Not Common Speech, a short poetry collection, was published in March 1990 and in September that year, RTÉ broadcast a documentary on him, Poised for Flight, narrated by Daniel Day-Lewis. Also that year he received the Rehabilitation Institute’s People of the Year Award and was 98FM’s Dubliner of the Month in November, but tragedy struck when his mother died suddenly from a heart attack brought on by her diabetes.

The final years of his life involved increased suffering and frequent hospitalisations. He died from a heart attack on July 18th, 1994, a few months after his 19th birthday, and was buried in Fingal cemetery.

Bridget Hourican offered some valuable insights into his poetry. As young as eight, he could write such a mature phrase as “vacant as cadavers, cavernous we lie” and she believed that “at its best, his is a taut, graceful, witty, distinctive voice”. A line such as “the damned-up seas of resonance shall take the arid earth by storm” reflects his sense of physical entrapment in contrast to his soaring spirit.
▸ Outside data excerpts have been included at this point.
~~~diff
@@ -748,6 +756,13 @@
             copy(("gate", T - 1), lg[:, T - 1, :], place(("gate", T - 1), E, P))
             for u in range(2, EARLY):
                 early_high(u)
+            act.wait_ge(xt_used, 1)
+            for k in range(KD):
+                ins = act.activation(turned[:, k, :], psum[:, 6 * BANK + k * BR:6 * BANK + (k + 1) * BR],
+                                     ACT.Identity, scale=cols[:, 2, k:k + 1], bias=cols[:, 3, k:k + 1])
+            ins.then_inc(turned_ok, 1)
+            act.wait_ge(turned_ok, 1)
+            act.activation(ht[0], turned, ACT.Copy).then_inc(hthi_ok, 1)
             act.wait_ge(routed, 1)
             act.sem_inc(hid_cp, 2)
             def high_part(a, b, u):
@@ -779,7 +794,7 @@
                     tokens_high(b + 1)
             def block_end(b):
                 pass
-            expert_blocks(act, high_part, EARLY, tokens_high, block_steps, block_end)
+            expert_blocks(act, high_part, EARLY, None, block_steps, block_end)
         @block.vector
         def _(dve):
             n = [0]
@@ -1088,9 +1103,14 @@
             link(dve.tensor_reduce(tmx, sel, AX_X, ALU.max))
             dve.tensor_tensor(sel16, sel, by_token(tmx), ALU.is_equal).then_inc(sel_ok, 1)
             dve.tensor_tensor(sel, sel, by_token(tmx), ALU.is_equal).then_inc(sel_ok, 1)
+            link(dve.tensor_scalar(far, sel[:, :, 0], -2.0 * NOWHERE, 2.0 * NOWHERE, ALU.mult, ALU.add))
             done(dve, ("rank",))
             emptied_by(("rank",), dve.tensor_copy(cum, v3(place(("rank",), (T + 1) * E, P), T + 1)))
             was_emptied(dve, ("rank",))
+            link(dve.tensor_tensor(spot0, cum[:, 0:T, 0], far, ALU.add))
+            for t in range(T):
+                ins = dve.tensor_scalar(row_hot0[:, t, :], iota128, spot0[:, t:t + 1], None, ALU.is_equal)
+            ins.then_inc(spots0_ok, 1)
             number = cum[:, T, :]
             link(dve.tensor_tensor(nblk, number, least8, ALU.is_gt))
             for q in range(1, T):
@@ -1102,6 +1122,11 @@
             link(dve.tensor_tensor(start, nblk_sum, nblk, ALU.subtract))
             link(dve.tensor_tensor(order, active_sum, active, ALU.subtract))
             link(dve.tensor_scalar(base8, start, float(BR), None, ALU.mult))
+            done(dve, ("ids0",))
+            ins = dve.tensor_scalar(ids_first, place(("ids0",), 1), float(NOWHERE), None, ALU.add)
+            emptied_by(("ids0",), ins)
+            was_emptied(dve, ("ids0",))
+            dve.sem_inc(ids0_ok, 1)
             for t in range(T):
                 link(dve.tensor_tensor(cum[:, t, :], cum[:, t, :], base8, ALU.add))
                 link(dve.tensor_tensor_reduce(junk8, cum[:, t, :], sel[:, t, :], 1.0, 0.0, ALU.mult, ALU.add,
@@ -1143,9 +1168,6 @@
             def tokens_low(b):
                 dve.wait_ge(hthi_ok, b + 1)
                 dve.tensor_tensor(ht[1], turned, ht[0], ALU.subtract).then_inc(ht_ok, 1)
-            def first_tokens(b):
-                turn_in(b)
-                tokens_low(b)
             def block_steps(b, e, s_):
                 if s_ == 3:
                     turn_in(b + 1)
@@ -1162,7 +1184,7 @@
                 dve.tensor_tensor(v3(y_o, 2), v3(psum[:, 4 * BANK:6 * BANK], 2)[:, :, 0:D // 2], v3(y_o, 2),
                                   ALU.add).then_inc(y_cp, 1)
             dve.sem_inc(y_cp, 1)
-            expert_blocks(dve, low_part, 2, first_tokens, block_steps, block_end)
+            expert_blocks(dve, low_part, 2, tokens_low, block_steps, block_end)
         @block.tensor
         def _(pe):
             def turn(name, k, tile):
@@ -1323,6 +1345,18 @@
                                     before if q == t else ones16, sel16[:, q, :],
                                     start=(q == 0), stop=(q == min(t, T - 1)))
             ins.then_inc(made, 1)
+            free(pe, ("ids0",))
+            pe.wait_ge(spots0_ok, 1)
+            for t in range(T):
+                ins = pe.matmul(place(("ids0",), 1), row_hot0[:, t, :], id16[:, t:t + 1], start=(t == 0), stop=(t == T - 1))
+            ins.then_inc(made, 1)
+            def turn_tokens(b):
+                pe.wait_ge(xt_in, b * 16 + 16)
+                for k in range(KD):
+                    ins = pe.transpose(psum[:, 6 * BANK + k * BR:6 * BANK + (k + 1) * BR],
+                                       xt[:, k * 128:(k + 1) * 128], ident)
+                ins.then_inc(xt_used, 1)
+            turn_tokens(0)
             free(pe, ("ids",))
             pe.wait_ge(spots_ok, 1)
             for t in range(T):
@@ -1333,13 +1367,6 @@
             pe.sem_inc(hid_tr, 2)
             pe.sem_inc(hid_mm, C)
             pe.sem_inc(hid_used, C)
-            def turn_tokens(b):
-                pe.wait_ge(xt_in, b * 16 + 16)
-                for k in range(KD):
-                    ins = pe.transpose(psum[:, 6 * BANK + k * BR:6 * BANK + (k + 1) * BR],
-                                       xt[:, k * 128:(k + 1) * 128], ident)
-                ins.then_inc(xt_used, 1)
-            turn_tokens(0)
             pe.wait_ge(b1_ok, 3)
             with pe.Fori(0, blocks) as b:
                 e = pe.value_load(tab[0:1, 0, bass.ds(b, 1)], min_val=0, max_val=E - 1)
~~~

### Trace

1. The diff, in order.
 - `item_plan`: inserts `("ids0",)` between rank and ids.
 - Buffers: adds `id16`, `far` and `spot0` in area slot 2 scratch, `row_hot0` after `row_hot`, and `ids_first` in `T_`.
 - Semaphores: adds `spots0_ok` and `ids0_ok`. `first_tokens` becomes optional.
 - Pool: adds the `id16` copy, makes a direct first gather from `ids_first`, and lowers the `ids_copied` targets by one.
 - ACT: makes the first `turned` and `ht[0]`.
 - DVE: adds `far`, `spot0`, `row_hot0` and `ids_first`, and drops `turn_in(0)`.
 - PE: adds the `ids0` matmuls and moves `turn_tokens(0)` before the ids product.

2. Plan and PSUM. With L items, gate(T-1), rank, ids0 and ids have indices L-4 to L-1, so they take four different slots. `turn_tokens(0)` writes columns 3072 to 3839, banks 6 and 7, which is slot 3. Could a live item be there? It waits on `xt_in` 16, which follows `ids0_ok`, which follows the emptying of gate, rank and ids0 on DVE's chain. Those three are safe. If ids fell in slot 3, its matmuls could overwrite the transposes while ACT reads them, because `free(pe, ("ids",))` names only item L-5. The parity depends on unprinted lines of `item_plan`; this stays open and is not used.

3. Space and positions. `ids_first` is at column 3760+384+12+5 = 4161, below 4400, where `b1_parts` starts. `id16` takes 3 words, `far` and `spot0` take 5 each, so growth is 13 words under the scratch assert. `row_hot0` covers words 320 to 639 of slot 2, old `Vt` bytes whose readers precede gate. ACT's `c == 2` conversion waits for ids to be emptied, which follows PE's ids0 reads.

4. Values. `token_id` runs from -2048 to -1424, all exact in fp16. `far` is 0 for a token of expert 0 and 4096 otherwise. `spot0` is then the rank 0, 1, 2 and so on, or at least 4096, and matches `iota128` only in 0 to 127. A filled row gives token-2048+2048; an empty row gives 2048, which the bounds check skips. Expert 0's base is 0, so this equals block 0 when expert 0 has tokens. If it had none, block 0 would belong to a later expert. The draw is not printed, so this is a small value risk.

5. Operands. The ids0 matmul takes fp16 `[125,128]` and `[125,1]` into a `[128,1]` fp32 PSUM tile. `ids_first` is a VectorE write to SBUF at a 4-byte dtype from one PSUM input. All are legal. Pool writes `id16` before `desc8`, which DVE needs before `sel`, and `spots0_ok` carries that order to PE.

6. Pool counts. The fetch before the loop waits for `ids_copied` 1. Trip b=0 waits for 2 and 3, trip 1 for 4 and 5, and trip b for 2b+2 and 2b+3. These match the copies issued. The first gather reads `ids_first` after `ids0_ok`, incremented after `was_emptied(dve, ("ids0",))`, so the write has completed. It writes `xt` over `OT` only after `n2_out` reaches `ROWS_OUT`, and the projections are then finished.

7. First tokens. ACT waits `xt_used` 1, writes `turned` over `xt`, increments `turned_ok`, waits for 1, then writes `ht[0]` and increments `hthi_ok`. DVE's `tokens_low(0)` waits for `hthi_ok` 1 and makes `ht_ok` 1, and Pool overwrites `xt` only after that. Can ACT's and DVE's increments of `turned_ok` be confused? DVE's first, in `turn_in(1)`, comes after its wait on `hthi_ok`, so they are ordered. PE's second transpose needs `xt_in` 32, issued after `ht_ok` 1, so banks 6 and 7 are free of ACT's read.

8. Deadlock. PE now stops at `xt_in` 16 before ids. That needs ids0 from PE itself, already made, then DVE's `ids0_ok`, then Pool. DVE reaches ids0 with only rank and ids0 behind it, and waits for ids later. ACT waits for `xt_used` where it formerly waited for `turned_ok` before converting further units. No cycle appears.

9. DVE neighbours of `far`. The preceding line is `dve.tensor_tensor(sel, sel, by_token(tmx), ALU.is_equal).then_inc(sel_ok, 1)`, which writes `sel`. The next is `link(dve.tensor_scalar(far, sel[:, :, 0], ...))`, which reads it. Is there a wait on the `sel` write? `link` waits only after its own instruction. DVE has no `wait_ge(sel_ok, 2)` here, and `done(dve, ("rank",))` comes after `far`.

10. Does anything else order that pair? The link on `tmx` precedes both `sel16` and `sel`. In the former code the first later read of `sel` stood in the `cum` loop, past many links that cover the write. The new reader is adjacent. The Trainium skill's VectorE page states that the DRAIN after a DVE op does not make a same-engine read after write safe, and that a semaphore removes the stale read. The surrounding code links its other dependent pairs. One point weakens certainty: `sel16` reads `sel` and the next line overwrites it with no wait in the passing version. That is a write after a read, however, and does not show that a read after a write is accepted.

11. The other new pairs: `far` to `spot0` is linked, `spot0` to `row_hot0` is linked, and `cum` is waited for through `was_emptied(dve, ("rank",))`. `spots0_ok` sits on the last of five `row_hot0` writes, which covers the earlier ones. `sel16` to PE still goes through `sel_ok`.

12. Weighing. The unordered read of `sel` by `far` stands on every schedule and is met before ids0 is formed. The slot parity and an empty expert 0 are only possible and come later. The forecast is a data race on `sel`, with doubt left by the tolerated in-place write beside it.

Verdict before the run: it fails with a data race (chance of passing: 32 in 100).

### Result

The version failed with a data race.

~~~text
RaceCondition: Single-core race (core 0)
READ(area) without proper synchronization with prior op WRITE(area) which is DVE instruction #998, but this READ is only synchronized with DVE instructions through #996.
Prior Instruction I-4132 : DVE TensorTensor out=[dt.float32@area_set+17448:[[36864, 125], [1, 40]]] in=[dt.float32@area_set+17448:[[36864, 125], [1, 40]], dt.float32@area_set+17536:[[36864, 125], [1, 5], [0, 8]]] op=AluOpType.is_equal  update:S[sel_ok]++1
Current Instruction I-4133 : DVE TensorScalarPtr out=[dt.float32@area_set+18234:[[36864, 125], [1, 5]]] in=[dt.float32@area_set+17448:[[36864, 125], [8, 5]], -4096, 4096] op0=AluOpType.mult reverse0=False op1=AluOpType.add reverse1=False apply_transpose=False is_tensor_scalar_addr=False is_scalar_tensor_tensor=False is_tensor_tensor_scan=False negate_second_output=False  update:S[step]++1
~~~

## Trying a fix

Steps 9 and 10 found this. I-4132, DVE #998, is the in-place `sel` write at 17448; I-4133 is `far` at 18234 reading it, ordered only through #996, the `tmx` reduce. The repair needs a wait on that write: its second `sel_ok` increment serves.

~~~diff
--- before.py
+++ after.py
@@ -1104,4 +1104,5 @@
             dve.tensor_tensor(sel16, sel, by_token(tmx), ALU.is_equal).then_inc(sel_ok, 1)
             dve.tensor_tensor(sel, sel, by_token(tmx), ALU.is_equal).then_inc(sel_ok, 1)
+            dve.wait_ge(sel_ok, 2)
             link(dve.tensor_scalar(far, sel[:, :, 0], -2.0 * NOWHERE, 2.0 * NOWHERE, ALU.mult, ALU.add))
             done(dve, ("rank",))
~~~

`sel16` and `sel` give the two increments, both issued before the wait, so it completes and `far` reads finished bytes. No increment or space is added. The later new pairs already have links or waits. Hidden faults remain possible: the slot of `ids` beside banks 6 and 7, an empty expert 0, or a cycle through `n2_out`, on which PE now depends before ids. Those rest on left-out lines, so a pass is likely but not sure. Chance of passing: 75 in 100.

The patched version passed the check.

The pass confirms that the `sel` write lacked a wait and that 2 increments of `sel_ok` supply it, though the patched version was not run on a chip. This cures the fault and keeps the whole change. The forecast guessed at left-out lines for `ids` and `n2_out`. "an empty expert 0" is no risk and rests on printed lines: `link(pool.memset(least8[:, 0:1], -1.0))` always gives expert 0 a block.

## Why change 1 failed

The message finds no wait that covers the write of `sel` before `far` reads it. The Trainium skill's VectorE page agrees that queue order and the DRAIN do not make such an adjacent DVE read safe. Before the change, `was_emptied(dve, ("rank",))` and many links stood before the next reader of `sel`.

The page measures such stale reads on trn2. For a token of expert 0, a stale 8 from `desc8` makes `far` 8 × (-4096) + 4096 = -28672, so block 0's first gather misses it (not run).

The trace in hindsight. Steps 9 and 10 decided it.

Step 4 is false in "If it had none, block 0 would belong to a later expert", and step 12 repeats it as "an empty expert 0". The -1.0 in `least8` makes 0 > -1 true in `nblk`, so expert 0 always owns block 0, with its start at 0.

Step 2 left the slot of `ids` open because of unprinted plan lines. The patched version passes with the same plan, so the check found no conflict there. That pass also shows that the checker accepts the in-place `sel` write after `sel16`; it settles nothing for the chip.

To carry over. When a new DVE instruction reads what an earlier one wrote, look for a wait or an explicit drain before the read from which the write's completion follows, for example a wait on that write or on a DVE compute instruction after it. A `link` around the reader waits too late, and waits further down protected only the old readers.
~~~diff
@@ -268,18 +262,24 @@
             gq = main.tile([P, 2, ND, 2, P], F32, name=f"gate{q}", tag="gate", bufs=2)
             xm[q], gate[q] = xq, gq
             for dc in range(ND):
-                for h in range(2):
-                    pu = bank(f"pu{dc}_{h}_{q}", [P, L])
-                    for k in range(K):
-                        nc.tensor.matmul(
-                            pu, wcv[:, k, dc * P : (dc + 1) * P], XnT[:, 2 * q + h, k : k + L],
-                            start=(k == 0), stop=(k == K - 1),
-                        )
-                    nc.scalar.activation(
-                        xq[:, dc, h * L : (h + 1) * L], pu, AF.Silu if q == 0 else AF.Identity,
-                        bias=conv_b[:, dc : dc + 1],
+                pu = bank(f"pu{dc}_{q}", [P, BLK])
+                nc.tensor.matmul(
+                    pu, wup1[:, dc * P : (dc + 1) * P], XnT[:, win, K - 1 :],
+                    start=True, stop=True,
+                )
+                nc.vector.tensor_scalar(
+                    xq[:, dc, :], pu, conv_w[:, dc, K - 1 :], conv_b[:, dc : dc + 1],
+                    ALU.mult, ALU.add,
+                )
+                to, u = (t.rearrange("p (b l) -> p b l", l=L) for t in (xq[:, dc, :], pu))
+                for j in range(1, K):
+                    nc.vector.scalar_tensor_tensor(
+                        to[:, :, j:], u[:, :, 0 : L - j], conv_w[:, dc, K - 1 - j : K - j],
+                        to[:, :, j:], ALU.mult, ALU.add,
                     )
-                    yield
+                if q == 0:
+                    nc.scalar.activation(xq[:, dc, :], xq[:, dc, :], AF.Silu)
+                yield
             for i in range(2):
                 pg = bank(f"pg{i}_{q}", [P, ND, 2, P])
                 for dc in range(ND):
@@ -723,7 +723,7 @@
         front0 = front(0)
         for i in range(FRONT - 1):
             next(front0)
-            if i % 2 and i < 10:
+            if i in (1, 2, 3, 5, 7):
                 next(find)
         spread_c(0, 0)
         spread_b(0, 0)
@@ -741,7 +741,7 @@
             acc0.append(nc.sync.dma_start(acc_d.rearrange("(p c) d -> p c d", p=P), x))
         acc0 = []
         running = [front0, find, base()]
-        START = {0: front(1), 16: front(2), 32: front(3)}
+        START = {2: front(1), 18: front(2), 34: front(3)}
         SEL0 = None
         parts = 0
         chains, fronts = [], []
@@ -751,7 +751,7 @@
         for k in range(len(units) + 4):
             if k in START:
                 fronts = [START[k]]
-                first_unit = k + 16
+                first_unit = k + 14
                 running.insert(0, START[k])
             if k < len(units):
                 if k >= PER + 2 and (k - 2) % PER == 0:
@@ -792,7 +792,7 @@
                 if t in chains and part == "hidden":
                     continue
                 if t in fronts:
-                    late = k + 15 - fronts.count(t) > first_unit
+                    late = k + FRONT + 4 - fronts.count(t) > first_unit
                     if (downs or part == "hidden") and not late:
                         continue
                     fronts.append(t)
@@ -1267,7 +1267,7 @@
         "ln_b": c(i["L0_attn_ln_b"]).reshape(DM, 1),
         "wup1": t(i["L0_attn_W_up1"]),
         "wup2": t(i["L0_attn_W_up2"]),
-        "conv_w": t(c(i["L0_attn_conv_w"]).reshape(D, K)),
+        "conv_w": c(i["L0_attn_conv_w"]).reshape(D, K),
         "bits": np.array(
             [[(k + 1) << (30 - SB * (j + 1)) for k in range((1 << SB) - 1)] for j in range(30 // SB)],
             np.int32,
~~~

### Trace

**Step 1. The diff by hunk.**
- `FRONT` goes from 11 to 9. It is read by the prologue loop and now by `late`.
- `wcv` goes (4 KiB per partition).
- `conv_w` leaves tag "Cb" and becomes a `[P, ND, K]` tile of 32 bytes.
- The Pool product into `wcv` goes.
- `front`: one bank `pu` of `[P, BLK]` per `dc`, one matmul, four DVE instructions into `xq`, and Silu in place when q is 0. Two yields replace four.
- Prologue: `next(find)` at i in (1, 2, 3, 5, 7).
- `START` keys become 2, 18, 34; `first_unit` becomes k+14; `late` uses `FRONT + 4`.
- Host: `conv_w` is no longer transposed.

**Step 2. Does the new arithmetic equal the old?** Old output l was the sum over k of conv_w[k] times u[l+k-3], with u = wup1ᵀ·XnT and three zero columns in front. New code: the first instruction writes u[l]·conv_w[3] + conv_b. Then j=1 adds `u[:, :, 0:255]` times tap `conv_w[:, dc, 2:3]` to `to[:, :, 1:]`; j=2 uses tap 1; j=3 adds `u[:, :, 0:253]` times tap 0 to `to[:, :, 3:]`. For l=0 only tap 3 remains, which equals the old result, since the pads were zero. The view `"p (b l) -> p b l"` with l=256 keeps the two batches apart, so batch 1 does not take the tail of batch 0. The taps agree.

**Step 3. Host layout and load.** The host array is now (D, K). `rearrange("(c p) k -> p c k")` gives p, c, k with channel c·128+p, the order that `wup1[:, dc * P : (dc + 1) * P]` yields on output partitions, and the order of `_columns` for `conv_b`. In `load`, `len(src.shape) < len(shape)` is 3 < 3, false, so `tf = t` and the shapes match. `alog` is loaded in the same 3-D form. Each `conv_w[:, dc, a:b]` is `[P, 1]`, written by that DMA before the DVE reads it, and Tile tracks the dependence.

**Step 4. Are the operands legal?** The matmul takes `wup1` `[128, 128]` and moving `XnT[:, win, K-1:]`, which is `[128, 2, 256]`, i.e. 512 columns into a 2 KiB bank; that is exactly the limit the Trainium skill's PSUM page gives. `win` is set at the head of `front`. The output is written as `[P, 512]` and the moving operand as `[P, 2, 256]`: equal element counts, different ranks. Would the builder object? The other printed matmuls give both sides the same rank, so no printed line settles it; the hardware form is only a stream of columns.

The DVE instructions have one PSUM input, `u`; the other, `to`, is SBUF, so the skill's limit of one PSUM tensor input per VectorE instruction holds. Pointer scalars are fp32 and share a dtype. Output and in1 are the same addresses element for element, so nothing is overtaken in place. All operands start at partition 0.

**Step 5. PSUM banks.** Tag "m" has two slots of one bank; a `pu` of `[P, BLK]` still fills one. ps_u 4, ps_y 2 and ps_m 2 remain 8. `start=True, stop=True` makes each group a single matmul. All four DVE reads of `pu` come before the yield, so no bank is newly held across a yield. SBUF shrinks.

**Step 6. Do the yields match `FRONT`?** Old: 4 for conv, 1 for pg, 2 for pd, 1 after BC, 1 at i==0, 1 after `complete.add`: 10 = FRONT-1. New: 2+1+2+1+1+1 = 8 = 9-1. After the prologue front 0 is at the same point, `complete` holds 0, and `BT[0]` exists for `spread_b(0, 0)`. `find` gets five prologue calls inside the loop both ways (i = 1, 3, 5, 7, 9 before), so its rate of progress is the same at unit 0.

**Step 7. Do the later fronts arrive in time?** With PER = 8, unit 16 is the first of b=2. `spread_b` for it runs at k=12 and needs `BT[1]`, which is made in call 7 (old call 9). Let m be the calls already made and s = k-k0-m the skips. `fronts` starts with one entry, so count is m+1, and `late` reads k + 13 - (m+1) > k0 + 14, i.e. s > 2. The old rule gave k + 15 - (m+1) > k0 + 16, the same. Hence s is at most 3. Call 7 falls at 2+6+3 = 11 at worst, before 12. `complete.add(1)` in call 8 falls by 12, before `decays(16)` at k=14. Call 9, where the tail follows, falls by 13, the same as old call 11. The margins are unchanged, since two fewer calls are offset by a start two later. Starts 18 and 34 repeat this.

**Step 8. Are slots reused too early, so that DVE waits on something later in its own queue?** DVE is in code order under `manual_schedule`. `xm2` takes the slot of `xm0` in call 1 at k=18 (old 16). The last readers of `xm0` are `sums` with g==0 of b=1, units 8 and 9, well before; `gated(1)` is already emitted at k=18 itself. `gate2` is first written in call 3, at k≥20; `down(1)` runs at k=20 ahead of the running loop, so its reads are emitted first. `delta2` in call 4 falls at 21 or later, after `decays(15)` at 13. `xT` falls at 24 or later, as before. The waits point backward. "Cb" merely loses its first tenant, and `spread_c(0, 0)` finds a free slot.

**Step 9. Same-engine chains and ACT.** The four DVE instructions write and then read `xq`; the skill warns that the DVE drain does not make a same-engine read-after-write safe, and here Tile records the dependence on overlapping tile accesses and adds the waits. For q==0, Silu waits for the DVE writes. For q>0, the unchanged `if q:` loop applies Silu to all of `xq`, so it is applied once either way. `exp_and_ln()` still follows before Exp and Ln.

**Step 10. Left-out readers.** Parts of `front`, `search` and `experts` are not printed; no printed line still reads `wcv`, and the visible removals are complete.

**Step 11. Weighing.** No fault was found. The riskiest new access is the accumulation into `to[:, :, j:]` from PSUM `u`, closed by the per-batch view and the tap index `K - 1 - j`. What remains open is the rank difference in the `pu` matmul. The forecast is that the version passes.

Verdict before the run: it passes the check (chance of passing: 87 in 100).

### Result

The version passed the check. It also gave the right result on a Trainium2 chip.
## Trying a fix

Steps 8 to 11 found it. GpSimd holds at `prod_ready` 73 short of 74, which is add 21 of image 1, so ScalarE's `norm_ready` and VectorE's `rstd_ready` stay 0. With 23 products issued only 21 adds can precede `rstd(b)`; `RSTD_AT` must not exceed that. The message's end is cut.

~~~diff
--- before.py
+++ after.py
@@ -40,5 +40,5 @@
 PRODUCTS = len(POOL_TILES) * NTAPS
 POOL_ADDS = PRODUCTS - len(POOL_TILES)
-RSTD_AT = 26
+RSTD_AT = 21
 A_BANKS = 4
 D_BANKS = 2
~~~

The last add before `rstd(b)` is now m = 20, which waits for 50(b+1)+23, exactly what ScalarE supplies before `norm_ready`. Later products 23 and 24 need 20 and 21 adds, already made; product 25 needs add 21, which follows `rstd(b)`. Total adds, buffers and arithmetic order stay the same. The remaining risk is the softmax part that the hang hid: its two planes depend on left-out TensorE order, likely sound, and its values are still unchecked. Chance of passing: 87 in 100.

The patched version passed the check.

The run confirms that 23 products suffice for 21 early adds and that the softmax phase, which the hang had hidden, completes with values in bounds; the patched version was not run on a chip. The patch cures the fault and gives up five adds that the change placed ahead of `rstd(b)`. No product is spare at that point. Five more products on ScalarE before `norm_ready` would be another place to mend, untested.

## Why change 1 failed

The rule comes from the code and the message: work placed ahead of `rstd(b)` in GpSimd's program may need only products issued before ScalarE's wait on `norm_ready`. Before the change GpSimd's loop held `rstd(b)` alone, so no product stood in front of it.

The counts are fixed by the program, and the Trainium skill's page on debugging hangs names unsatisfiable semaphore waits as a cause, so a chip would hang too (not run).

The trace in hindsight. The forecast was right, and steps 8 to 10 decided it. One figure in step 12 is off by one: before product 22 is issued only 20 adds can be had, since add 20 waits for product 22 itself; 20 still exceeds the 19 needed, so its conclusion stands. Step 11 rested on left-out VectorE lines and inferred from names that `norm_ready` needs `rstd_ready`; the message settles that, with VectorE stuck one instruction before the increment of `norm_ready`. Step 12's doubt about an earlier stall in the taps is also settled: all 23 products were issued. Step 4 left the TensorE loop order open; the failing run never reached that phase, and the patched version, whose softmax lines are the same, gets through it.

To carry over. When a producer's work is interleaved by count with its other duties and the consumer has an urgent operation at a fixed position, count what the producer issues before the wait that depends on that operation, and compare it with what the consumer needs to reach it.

Although there is some bitterness, and a strong sense of affinity with the oppressed, she thought his poetry mainly affirmative, especially his sense of wonderment with the world that he sees as God’s creation, which reminds one of Gerard Manley Hopkins.

His father published a moving memoir, The Friendship Tree, in 1996. It is a warm tribute to his wife and son. Jack Hanna is quoted as follows in The Irish Times article mentioned above: “What lingers in my own mind about Davoren is the incredible energy and spirit that came over him when wrestling to point the letters when he was writing his poetry. He would be so excited and vibrant, his gifts totally transformed him.”